ドッキング、フローティング、およびツール ヒントの呼び出しは省略可能です。 必要に応じて、OnCreate
からそれらの行を削除できます。 その結果は、固定されたままになっていて、フローティングや再ドッキングできず、ツール ヒントを表示できないツール バーです。
ツール バー リソースの編集
アプリケーション ウィザードを使用して取得した既定のツール バーは、MFC バージョン 4.0 で導入された RT_TOOLBAR カスタム リソースに基づいています。 このリソースは、ツール バー エディターを使用して編集できます。 エディターでは、ボタンの追加、削除、再配置を簡単に行うことができます。 これには、Visual C++ の一般的なグラフィック エディターによく似た、ボタンのグラフィカル エディターが含まれています。 以前のバージョンの Visual C++ でツール バーを編集していた場合は、タスクがはるかに簡単になったことに気が付くでしょう。

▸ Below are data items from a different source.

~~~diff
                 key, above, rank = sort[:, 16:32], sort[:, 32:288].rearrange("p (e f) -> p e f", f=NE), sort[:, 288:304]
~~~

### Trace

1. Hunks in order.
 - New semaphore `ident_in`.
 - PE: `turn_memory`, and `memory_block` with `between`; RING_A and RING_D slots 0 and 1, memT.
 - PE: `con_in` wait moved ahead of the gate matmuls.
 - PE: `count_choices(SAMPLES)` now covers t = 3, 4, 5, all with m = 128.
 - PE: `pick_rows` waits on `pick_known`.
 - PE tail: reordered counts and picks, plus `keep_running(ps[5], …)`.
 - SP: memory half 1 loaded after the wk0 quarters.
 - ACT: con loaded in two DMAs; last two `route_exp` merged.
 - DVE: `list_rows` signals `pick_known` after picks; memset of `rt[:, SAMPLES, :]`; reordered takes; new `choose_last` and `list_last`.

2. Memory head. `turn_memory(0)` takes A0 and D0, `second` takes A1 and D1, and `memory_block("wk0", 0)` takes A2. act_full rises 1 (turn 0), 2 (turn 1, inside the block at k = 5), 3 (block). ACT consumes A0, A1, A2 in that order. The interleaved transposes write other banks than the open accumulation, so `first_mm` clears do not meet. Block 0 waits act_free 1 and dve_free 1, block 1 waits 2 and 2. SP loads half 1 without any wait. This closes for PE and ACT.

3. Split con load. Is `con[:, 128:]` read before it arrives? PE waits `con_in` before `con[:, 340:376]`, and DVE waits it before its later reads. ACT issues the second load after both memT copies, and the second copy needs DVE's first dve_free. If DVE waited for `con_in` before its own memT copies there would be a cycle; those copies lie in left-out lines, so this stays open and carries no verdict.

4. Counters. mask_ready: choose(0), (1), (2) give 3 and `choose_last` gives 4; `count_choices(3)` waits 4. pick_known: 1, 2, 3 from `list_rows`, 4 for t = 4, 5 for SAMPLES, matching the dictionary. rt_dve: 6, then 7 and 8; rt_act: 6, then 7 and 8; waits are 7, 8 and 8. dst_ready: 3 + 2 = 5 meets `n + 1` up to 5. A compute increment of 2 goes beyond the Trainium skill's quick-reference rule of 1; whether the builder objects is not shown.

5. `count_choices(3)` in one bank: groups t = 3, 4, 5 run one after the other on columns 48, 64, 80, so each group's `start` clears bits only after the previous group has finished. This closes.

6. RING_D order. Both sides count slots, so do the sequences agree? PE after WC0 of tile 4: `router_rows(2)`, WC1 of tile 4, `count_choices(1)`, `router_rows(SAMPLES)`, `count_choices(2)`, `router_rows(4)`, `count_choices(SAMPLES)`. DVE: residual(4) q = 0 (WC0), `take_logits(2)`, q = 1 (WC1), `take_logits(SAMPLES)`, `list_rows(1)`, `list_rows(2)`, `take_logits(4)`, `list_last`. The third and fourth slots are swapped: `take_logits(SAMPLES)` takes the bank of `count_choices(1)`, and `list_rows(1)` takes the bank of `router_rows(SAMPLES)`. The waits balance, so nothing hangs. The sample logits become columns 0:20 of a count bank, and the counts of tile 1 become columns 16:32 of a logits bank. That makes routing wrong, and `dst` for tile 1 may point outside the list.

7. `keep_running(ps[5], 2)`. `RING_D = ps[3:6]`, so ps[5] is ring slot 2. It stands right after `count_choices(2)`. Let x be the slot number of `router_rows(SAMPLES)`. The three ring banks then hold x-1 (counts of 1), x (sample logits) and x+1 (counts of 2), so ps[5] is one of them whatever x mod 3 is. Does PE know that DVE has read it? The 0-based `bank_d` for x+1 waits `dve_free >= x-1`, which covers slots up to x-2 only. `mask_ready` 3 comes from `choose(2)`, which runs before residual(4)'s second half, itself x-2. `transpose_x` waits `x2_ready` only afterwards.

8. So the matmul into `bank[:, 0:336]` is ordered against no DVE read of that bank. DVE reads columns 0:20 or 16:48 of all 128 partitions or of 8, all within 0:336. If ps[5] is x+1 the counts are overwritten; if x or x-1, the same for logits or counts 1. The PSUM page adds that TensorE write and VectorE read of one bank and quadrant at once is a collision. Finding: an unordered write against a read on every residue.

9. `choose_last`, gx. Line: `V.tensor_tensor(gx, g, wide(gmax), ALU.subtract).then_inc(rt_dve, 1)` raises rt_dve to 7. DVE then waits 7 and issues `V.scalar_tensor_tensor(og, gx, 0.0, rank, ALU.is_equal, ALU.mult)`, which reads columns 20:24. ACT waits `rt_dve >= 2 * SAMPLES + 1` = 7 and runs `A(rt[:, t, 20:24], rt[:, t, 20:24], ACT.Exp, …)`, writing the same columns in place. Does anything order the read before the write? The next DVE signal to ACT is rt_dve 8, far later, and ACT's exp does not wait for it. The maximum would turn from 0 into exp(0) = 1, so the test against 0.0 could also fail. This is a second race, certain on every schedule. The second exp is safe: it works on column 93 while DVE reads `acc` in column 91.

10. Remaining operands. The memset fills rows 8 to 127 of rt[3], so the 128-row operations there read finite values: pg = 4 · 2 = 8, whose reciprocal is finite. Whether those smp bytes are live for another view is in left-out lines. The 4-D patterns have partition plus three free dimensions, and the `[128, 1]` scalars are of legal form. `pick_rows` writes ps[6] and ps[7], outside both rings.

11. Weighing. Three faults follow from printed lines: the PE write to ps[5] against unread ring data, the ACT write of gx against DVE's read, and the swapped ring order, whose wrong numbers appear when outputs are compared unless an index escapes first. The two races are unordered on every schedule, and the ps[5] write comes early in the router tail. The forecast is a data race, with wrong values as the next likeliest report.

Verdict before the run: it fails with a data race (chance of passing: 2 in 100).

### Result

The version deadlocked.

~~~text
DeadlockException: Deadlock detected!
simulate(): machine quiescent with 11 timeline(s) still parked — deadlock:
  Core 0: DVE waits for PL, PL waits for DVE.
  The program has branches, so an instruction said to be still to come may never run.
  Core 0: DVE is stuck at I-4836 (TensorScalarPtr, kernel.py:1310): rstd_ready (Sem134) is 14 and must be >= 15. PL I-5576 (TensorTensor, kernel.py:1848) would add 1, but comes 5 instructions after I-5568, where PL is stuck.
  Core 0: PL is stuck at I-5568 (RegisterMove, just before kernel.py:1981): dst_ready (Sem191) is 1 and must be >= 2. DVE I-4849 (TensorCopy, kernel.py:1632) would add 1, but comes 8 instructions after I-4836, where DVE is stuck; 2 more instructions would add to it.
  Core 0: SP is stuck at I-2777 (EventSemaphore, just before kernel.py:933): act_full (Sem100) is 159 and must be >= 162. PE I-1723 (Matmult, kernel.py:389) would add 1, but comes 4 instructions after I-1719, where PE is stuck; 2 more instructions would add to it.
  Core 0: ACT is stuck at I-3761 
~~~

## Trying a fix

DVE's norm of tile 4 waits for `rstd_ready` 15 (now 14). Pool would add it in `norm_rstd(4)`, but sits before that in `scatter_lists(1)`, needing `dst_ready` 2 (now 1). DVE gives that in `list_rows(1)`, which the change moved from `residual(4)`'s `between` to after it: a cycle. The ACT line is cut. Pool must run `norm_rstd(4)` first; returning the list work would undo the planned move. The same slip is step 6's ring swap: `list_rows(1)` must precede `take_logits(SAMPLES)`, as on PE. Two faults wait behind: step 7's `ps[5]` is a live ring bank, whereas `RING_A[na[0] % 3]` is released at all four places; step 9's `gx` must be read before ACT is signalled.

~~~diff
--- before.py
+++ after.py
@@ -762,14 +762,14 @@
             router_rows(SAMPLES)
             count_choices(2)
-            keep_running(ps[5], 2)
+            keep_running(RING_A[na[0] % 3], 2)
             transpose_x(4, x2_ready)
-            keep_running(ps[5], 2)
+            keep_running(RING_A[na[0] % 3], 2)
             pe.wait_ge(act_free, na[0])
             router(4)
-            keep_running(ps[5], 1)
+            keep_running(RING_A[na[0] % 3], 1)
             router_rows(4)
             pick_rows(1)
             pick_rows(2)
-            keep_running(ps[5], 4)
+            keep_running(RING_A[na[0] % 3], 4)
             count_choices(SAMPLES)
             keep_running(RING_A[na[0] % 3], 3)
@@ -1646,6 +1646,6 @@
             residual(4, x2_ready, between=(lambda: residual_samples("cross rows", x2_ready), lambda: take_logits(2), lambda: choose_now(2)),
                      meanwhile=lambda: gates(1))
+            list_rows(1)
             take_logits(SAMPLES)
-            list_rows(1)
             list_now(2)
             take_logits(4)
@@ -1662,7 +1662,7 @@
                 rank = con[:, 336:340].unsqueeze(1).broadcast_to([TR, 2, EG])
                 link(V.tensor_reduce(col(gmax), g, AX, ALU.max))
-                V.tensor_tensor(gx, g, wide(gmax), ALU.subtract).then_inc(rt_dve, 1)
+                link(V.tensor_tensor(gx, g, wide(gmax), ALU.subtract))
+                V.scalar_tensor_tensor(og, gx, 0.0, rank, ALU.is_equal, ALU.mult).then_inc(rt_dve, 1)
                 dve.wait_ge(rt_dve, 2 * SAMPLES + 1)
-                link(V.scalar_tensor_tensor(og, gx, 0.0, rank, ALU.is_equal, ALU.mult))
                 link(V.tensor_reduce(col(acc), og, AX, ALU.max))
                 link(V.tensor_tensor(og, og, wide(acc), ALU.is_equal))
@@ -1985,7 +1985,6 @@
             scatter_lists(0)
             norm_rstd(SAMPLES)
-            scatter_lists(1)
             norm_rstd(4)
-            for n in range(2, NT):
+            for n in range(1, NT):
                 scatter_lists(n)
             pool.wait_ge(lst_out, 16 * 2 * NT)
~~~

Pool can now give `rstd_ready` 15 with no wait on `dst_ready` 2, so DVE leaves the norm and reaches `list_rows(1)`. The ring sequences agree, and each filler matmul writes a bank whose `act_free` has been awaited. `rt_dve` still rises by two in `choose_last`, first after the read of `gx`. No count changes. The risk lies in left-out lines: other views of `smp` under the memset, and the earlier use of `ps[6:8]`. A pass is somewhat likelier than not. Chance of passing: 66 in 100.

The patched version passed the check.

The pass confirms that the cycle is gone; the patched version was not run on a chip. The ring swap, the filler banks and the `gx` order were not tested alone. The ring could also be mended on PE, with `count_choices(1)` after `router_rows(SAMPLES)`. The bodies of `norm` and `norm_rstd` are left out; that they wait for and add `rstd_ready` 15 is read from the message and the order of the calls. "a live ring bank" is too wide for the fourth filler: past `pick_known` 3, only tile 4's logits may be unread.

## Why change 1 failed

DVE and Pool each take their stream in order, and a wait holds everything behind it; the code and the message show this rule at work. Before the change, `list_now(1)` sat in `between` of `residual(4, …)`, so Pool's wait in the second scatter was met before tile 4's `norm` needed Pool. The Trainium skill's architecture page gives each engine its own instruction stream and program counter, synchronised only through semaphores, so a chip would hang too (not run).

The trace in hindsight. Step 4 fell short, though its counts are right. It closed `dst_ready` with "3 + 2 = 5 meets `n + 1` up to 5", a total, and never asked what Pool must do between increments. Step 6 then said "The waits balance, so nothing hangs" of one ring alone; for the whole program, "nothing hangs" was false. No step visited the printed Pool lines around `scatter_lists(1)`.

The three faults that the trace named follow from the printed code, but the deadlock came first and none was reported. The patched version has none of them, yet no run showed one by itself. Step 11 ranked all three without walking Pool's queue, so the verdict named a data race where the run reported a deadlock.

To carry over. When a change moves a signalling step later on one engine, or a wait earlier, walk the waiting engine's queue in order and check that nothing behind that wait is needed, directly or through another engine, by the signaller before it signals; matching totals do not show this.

ツール バー ボタンをコマンドに接続するには、ボタンにコマンド ID (ID_MYCOMMAND
など) を指定します。 ツール バー エディターにあるボタンのプロパティ ページ内でコマンド ID を指定します。 次に、コマンドのハンドラー関数を作成します (詳細については、「関数へのメッセージの割り当て」を参照してください)。
新しい CToolBar メンバー関数は、RT_TOOLBAR リソースを操作します。 LoadToolBar は、ツール バー ボタンの画像のビットマップを読み込む LoadBitmap と、ボタンのスタイルを設定し、ボタンをビットマップ画像に接続する SetButtons に取って代わりました。
ツール バー エディターの使用方法の詳細については、「ツール バー エディター」を参照してください。
複数のツール バー
アプリケーション ウィザードでは、既定のツール バーが 1 つ提供されます。 実際のアプリケーションに複数のツール バーが必要な場合は、ウィザードによって生成された既定のツール バーのコードに基づいて、追加のツール バーのコードをモデル化できます。
コマンドの結果としてツール バーを表示する場合は、次を行う必要があります。
ツール バー エディターを使用して新しいツール バー リソースを作成し、
OnCreate
で LoadToolbar メンバー関数を使用してそれを読み込みます。メイン フレーム ウィンドウ クラスに新しい CToolBar オブジェクトを埋め込みます。
OnCreate
で適切な関数を呼び出して、ツール バーのドッキングまたはフローティング、そのスタイルの設定などを行います。